Charles Petzold



Google Books: A Bibliographic Disaster

September 7, 2007
New York, N.Y.

This is not a blog entry by an author who thinks that Google Books is evil because it promotes the idea of free books.

This is a blog entry by an author who sees Google Books as an invaluable research tool but who gets frustrated and enraged every time he tries to use it.

I know there's a Feedback page on Google Books where problems can be reported. But the problems I experience are so fundamental that the Feedback page seems grossly adequate. In short, Google Books seems to have been put together with a deficient sense of bibliographic integrity, which is a real problem if you're trying to assemble an online library.

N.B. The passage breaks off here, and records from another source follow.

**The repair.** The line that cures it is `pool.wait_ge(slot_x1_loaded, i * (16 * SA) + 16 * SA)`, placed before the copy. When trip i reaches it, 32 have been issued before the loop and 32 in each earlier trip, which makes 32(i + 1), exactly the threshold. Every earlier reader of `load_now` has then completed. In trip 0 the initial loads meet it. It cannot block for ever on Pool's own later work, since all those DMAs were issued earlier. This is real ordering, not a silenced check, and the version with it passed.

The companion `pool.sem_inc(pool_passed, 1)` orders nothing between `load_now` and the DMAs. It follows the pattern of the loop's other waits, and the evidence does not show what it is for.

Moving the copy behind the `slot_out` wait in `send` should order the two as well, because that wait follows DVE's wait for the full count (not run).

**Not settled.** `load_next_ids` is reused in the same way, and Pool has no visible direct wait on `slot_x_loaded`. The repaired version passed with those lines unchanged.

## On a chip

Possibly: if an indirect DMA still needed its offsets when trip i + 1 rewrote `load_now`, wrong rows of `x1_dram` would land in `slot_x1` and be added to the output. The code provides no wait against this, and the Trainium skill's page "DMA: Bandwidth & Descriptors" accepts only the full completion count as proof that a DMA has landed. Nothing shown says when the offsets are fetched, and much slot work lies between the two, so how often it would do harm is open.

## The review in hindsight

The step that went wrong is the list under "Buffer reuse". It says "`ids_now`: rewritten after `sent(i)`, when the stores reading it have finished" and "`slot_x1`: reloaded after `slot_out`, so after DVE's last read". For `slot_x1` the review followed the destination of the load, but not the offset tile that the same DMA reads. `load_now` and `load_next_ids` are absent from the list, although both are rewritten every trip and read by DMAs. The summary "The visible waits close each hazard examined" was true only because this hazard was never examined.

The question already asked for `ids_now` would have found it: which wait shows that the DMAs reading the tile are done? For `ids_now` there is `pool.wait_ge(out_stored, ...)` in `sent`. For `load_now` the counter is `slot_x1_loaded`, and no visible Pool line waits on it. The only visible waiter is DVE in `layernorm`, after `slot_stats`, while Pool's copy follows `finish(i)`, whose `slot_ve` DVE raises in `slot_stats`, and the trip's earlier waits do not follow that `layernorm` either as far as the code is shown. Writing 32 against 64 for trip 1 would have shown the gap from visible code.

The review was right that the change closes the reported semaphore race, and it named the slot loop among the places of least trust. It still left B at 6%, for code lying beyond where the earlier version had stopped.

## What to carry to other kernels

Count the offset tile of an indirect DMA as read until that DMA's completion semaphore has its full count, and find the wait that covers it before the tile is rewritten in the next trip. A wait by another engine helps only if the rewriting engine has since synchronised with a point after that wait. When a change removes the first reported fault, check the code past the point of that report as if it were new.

Here's today's real-life example:

I wanted to get a sense of the historic occurrence of the phrase "Turing Machine" in books and periodicals published since the phrase was first coined by Alonzo Church in the March 1937 issue of The Journal of Symbolic Logic in a review of Alan Turing's 1936 paper that introduced the concept. I was most interested in the earliest references I could find to "Turing Machine" outside the periodicals and books devoted to mathematical logic.

This is an ideal job for Google Books — or so I thought. I began very simply on the Google Books home page with the phrase "Turing Machine." This turned up 1,345 hits but, alas, no way to sort them by date. Instead, I needed to impose my own chronological limits by going to the Advanced Book Search page and typing a range in the Publication Date fields. Alternatively, you can perform the search like this:

to get all references to "Turing Machine" with publication dates between 1800 and 1930, for example. There shouldn't be any, of course, but that search turns up 63 hits. A few of these are amusing and result from word breaks at the end of lines, for example, "lec-turing-machine" in an Edith Wharton novel.

But what you soon discover is that articles in periodicals seem to categorized not by the date of the article but by the date that the periodical began publication! Or, the date is simply incorrect.

The first hit from this search is apparently a book entitled Fundamenta Mathematicae with an author indicated as Polska Akademia Nauk and a line that says "Published 1920." But the little scan you get is a bibliography that has dates of 1959.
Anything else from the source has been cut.